The 6 Effects Of Suntanning You Need To Know About
So you’re at your favourite beach, just got out of the water, and are about to soak up some summer sun. But then you remember to put on sunscreen lotion so you don’t leave the beach looking extra crispy. Ever wondered what tanning actually does to your body? It turns out that there are a few health benefits when it comes to the beach bums’ favourite activity. Here are the effects of suntanning that you need to know about.
1. What Happens
As you kick back, the sun’s rays begin to warm your pale torso. “Your body temperature rises, causing your blood vessels to dilate so heat is lost through your skin,” says dermatologist Dr Rona Mackie. Soon, your veins start bulging and you look flushed. “These are superficial blood vessels under your skin. Your heart rate should stay the same and there’ll be no difference to your circulation,” says Mackie. Besides tan lines that is.
2. Sweat, Sweat, Sweat
After a few minutes, your body moves to stage two of the cool-down process. “The above normal body temperature triggers the eccrine glands to go into action, enabling moisture to evaporate from your skin’s surface,” says Mackie. In other words, you sweat. But your body needs fluid and on a beach, dehydration can occur after about 10 minutes.
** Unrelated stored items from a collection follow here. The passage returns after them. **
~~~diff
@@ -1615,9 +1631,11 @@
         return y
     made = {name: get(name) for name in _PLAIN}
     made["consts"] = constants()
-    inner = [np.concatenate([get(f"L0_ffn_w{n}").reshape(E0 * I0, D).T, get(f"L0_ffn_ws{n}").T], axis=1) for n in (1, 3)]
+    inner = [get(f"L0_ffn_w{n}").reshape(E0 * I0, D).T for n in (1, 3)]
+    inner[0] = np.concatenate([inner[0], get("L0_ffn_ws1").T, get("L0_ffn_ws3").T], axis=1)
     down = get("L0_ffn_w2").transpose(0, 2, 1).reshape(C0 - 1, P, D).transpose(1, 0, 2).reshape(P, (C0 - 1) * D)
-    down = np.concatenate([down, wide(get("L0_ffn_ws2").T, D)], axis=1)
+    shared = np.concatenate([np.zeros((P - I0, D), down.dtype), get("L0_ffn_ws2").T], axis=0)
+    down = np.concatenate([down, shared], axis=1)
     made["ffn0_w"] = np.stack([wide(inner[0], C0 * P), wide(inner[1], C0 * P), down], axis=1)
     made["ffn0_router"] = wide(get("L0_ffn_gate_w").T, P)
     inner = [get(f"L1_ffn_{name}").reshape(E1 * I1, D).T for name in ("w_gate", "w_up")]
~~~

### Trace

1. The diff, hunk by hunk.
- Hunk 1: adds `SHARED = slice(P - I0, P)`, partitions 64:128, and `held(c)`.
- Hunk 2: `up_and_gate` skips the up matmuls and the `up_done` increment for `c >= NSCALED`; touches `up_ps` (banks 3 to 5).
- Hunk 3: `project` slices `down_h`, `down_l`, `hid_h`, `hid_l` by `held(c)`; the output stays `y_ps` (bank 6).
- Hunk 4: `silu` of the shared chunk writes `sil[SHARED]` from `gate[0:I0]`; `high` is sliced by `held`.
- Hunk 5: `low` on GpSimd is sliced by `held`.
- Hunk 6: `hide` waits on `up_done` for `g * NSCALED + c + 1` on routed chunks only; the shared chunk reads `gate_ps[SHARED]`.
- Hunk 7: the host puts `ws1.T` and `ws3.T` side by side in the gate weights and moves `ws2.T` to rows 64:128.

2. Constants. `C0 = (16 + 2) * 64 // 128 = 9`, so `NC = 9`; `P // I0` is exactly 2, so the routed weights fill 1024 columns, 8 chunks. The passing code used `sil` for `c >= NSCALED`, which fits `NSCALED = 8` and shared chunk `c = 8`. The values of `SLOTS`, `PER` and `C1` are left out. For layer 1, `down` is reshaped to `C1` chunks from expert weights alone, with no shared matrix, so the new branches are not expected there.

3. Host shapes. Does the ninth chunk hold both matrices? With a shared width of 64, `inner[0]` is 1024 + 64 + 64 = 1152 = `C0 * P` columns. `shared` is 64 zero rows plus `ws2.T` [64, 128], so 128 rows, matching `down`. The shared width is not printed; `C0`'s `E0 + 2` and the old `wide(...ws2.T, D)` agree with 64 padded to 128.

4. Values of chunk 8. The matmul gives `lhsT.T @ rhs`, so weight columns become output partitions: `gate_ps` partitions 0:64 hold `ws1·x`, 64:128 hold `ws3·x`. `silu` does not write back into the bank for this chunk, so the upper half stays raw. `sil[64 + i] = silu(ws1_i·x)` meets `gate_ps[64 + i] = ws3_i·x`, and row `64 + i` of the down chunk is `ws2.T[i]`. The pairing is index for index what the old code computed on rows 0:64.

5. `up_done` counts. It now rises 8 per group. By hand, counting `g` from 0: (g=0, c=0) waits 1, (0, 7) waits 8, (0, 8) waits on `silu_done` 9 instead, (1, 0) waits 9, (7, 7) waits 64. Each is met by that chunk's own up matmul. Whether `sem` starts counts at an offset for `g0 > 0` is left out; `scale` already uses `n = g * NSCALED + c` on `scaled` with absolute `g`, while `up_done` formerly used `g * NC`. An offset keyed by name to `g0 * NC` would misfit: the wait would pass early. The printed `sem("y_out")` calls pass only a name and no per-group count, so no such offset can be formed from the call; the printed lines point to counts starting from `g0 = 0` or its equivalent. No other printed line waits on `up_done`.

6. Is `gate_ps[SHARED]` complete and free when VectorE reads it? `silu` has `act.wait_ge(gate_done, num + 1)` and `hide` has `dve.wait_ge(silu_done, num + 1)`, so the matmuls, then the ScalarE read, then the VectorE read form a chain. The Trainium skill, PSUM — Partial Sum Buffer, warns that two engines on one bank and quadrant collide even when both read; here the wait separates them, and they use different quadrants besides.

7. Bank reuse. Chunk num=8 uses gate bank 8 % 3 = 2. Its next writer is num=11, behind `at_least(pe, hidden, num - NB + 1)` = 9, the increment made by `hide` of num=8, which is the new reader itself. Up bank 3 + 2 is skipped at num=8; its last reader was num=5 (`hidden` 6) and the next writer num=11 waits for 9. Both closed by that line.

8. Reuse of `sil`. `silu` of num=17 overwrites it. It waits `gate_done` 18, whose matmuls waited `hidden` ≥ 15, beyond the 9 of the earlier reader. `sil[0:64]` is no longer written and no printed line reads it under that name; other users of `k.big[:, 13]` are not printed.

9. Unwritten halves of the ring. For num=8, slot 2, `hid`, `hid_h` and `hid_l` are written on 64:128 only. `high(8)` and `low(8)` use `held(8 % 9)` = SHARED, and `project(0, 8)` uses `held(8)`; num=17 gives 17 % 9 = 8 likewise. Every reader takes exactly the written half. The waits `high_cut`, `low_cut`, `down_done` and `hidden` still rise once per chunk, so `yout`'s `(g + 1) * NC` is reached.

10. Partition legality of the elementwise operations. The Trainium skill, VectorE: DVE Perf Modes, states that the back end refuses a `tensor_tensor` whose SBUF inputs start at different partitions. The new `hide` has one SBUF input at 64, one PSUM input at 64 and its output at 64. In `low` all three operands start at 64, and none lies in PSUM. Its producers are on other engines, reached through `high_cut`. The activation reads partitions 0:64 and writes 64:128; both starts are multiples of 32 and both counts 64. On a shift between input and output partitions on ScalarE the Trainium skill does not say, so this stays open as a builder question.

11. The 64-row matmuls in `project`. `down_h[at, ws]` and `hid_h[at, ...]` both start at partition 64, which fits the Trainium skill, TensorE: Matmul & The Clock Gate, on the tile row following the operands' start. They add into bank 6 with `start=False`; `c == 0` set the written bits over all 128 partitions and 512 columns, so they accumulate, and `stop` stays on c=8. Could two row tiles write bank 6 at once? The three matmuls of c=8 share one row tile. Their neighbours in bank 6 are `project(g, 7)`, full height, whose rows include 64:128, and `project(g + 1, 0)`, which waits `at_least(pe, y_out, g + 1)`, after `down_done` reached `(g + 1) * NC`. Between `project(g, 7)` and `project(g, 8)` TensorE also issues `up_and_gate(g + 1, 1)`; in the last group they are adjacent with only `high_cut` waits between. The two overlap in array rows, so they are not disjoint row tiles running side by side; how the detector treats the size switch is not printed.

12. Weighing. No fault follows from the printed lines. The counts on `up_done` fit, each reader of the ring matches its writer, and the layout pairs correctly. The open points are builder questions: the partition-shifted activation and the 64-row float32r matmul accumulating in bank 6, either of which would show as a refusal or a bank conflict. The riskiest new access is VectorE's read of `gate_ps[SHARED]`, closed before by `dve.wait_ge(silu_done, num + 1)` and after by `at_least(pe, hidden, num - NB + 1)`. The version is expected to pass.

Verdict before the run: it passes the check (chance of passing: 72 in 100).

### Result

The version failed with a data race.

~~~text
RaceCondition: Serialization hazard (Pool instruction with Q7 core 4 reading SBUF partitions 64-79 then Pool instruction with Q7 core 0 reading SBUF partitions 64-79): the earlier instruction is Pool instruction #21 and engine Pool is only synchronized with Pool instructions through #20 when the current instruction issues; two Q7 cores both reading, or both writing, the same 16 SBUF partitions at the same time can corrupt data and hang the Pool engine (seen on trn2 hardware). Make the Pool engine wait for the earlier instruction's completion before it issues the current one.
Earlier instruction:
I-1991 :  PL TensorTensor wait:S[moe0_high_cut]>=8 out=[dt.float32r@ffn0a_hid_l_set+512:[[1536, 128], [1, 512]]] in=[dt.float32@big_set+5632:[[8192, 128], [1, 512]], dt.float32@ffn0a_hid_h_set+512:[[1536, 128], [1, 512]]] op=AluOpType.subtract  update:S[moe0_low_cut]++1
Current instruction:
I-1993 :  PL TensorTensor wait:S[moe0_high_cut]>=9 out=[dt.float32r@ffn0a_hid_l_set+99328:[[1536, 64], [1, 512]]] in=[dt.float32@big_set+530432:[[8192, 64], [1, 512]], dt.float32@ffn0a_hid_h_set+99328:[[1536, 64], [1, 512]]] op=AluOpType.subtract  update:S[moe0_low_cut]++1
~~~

“It’s easy to get light-headed and dizzy if you lose a lot of fluid, so drink 250ml of water for every half hour you spend sunbathing,” advises Mackie.
3. Skin Damage
Oh dear, a human lobster… “UV rays are damaging your skin’s surface cells,” says Mackie. Cover yourself with SPF30+ cream 15 minutes before going outdoors. But it’s not all bad: the UVs also trigger the release of melanin – the chemical that protects your body from absorbing too much solar scorch, and makes your skin go brown. You won’t see it until the inflammation goes down though.
4. Feeling Bright
Even if your skin’s a bit rosy, you’ll be feeling good by now. And not just because you aren’t in the office. “There are light receptors at the back of your eye, which trigger an endorphin rush in your blood, giving you a feeling of wellbeing,” says Mackie. A study in the Journal of the American Academy of Dermatology found two weekly 15-minute doses of UV rays was enough to make men feel happier and more relaxed. A cocktail wouldn’t hurt either.
There’s more good news: “Your skin absorbs sunlight and converts it into vitamin D,” says Dr William Grant of the Sunlight, Nutrition and Health Research Centre in the US (www.sunarc.org). The benefits of “D” are huge: it fights prostate and colon cancer, as well as acne and heart disease. “If you have fair skin, 30 minutes in the hot sun will give you half your RDA of vitamin D.
6. Stay Young
After 30 minutes in the sun, get out of it. “When they hit your skin, UV rays actually damage your DNA,” says skin cancer specialist Dr John O’Driscoll. Cell damage accumulates, releasing nasty, cancer-causing free-radicals, lighting the fuse on the melanoma time bomb. Minimise sunbathing from 11am to 3pm and look for any moles that have changed colour or size. If you spot one, head to a dermatologist to get checked out by a pro.
Pro tip: Eating oily fish, fresh fruit and vegetables reduces your skin’s sensitivity to the sun, so you won’t burn as quickly.